Pour restaurer l’attractivité du métier, un « plan national des métiers du grand âge » a été annoncé par le gouvernement à l’occasion de la remise du rapport « Libault », en mars 2019. Ce qui suppose d’organiser différentes passerelles de formation pour leur permettre d’évoluer, mais aussi de créer de nouveaux postes à responsabilités destinés à valoriser leurs compétences. « Il faut arriver à construire des projets de carrière pour donner des perspectives aux aides-soignantes », reconnaît Antoine Perrin. Mais il demeure impossible, selon les syndicats, de ne pas en passer aussi par une hausse significative des rémunérations. En particulier dans un contexte d’allongement de la formation d’aide-soignante qui devrait bientôt aboutir. « On va leur donner plus de travail, plus de compétences et plus de responsabilités, mais on n’a toujours pas ouvert le volet salarial. Si cela reste en l’état, ça va exploser », estime Gilles Gadier, secrétaire fédéral FO. Pour le moment, le gouvernement a annoncé une « généralisation » progressive du versement de la prime d’assistant de soins en gérontologie (ASG) aux aides-soignants des Ehpad ayant suivi une formation sur les spécificités de la prise en charge de la personne âgée.

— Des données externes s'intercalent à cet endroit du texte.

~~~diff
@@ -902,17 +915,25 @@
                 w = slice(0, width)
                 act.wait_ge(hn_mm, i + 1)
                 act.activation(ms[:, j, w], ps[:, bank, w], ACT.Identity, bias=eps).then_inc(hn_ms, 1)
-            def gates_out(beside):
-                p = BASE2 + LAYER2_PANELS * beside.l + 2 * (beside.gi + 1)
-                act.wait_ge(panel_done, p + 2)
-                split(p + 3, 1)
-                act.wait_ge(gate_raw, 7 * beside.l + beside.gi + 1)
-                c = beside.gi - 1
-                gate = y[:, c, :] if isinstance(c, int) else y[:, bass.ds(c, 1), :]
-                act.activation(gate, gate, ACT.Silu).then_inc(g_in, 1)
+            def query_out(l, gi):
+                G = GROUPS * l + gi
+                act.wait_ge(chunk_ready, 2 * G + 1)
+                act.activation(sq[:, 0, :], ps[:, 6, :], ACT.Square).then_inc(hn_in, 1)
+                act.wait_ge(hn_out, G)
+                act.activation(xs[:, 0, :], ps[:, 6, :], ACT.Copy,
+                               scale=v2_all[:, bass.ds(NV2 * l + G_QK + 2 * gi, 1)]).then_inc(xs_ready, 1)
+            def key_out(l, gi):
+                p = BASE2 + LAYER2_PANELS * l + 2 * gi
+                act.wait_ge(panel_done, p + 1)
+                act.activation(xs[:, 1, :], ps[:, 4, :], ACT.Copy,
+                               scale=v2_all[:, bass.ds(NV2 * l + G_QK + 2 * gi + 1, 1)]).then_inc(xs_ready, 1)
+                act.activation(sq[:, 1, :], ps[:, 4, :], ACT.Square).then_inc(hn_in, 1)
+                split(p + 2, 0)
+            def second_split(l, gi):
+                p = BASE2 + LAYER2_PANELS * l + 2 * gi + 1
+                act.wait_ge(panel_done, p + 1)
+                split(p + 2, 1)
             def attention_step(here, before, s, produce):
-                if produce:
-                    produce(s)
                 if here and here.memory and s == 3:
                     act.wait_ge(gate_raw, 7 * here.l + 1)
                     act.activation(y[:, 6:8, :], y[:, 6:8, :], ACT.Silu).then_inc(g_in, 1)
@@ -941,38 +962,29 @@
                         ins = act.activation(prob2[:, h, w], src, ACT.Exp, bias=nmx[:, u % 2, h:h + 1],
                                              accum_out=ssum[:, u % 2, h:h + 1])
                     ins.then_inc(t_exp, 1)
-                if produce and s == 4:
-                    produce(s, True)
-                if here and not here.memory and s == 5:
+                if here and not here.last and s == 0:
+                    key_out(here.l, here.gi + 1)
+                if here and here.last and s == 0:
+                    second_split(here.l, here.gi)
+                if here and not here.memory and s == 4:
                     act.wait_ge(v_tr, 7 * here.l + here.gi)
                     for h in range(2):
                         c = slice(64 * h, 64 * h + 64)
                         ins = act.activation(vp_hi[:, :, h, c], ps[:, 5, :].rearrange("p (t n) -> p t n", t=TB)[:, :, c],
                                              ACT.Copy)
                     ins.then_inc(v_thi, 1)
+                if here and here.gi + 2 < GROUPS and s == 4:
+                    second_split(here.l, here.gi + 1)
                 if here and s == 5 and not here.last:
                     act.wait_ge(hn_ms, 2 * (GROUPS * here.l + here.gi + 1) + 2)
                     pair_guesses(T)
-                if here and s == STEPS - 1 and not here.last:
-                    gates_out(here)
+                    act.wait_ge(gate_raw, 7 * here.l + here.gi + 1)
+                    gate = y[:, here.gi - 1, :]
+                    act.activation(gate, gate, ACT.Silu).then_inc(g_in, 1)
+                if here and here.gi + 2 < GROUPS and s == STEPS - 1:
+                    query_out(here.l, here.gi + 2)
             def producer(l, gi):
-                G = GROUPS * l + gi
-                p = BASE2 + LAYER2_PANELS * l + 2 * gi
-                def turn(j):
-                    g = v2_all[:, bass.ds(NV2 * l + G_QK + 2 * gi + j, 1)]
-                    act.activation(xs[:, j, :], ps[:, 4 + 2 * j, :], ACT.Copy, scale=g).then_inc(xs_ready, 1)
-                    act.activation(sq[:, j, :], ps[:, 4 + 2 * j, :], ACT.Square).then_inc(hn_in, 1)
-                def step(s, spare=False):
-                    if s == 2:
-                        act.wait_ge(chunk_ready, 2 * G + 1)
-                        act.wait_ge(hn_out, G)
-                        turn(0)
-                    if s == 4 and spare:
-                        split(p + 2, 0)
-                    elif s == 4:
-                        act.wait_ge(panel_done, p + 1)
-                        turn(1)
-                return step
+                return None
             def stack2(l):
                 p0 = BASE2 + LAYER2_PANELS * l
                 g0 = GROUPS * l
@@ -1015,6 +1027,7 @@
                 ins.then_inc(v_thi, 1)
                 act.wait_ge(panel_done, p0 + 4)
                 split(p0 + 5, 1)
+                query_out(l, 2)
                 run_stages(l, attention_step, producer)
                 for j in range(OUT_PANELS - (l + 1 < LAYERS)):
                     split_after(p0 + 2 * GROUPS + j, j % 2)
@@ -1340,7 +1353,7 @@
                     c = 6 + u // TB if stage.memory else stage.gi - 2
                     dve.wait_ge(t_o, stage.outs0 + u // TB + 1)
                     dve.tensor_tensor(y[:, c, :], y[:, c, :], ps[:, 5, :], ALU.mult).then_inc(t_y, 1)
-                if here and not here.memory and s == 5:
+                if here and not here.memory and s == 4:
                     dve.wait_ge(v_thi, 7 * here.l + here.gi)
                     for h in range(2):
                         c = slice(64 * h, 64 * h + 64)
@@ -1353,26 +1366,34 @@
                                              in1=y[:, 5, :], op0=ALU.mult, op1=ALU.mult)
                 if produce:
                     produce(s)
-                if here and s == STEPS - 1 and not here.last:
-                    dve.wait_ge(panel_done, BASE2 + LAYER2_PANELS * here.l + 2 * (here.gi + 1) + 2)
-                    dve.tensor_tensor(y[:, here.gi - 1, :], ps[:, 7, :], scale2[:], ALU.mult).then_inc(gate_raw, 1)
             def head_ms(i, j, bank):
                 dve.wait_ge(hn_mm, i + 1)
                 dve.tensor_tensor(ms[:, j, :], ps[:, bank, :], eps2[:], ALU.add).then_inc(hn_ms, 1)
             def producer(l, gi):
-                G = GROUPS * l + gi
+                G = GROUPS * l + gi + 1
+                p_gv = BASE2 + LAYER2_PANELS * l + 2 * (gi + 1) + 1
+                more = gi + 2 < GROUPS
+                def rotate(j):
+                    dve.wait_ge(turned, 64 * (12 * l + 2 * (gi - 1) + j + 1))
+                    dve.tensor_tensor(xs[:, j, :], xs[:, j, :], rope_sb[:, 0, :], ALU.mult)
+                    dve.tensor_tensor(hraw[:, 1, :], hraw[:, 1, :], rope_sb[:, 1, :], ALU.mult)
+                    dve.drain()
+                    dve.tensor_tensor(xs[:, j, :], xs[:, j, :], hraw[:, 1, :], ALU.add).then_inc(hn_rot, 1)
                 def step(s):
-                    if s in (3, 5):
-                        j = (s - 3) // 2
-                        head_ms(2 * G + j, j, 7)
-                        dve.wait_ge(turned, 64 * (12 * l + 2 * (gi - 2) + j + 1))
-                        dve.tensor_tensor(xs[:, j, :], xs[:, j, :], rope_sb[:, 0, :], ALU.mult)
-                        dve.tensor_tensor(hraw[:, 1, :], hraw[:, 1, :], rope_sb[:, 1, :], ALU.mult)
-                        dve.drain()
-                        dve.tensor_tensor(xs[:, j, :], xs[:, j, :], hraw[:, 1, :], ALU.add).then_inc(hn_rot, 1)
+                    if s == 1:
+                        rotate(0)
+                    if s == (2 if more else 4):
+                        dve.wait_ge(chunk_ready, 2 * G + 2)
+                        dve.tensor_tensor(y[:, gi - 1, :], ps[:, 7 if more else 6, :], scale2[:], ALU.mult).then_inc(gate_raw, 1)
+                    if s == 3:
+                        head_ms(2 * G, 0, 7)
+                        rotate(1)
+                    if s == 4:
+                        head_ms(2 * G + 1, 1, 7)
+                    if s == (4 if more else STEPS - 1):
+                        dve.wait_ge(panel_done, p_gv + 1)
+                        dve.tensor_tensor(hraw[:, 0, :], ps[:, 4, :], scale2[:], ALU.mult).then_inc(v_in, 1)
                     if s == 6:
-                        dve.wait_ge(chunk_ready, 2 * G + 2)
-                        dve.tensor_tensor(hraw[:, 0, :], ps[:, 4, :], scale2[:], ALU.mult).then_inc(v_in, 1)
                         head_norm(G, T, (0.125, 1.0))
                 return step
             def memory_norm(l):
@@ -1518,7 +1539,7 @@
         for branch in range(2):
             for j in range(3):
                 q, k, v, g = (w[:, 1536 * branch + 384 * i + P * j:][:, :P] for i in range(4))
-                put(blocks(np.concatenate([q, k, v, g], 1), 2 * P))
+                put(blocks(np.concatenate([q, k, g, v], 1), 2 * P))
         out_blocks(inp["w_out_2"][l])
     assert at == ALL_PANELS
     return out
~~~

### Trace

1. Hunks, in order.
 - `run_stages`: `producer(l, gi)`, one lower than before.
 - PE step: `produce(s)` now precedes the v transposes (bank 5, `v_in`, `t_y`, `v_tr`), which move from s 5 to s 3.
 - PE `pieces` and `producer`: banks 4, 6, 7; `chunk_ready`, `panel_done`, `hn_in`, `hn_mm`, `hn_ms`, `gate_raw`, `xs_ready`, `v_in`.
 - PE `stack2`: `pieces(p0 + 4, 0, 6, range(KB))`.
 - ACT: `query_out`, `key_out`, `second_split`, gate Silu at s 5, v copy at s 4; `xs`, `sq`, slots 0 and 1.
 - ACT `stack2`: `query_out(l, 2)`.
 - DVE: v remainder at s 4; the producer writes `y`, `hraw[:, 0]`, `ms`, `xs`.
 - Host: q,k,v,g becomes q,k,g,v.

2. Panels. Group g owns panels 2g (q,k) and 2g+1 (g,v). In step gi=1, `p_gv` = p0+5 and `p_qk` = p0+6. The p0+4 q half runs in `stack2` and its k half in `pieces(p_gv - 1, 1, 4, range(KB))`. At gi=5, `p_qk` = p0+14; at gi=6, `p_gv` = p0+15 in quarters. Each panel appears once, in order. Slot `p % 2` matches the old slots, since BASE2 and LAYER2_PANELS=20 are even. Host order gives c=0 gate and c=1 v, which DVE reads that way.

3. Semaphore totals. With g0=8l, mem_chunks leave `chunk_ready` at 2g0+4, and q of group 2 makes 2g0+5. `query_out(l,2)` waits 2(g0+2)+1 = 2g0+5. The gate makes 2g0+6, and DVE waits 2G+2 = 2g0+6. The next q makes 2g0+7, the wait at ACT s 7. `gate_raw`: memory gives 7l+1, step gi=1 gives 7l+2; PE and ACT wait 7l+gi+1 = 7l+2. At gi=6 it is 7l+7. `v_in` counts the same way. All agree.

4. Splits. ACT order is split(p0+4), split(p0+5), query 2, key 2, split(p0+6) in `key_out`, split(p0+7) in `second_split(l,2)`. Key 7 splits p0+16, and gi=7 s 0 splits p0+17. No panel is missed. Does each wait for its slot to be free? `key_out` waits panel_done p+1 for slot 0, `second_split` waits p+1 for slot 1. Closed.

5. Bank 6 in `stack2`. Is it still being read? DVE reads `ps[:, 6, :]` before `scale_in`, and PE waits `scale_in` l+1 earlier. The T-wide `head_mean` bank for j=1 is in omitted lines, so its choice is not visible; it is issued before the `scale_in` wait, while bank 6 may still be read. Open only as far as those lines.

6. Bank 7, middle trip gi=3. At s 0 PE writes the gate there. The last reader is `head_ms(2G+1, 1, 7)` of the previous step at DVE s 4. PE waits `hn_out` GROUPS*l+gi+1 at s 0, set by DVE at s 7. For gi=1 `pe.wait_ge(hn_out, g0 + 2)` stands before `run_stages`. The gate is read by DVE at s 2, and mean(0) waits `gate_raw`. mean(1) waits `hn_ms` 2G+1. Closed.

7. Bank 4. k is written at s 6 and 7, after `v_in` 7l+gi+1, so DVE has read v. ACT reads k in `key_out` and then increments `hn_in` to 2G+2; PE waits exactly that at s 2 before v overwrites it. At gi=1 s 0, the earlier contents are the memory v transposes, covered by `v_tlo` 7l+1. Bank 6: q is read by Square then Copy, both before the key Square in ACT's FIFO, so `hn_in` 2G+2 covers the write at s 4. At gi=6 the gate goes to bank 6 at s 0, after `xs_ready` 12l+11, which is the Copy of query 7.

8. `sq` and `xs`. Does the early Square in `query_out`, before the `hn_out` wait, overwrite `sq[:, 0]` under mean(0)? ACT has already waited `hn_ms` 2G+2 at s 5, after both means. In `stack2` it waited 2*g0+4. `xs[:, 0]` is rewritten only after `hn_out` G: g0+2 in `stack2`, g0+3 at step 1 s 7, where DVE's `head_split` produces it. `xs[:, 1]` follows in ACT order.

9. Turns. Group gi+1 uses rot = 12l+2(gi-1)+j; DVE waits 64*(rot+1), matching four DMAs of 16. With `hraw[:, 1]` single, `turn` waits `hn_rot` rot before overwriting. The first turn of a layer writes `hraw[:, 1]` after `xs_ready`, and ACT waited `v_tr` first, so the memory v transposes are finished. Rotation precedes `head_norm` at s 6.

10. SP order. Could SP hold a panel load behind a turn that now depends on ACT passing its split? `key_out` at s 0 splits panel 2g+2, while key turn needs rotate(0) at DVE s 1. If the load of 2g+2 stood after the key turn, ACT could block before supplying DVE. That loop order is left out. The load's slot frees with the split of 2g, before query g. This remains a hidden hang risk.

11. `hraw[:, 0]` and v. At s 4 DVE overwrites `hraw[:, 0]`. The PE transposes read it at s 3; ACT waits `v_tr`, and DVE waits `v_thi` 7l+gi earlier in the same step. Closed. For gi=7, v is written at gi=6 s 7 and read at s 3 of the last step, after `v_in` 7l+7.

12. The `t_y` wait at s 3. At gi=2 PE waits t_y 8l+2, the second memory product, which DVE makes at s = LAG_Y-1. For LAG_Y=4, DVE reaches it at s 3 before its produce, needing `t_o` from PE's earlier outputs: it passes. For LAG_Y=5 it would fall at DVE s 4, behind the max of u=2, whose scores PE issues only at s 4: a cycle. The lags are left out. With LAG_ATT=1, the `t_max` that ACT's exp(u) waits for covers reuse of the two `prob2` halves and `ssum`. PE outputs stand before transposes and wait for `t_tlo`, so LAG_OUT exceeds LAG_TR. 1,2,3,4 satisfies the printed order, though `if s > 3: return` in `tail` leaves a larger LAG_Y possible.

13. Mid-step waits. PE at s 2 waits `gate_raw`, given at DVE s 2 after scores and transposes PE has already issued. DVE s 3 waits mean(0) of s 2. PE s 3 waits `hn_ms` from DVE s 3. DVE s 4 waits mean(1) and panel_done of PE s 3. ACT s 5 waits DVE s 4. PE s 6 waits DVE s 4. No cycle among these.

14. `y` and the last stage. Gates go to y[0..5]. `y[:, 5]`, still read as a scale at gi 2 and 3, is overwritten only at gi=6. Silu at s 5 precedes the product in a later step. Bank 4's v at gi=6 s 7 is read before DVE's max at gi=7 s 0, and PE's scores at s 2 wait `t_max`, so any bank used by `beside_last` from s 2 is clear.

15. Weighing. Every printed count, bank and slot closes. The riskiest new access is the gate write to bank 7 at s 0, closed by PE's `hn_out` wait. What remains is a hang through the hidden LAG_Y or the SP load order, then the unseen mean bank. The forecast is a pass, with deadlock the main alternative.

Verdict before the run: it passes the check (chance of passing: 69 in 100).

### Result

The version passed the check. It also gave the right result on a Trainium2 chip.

Autant de chantiers coûteux qui nécessitent un engagement financier sur la durée et à la hauteur. Alors que le budget pour 2020 prévoit une enveloppe supplémentaire de 680 millions d’euros pour couvrir les besoins des Ehpad et du secteur de l’aide à domicile, l’effort devrait être amplifié pour faire face aux défis du grand âge. « On en revient à la question historique du secteur. Dès qu’ils commencent à chiffrer, les rapports demandent au moins 1 milliard d’euros » supplémentaires par an, selon Florence Arnaiz-Maumé. Le gouvernement, qui doit présenter son projet de loi « grand âge et autonomie » – reporté à cette année –, se sait attendu sur ce sujet pour réellement convaincre.

Une chute des vocations ?

Entre 2014 et 2018, le nombre de candidats ayant passé les épreuves de sélection aux formations d’aide-soignant est passé de 111 100 à 64 500, soit une chute de 42 %, selon une étude de la Drees de décembre 2019. En parallèle, le nombre d’inscrits en formation baisse pour la deuxième année consécutive, de 6 % entre 2016 et 2018, après avoir augmenté de manière continue depuis 2000. Pour remédier à cette baisse et susciter de nouvelles vocations, le concours d’entrée en institut de formation au diplôme d’aide-soignant devrait être supprimé.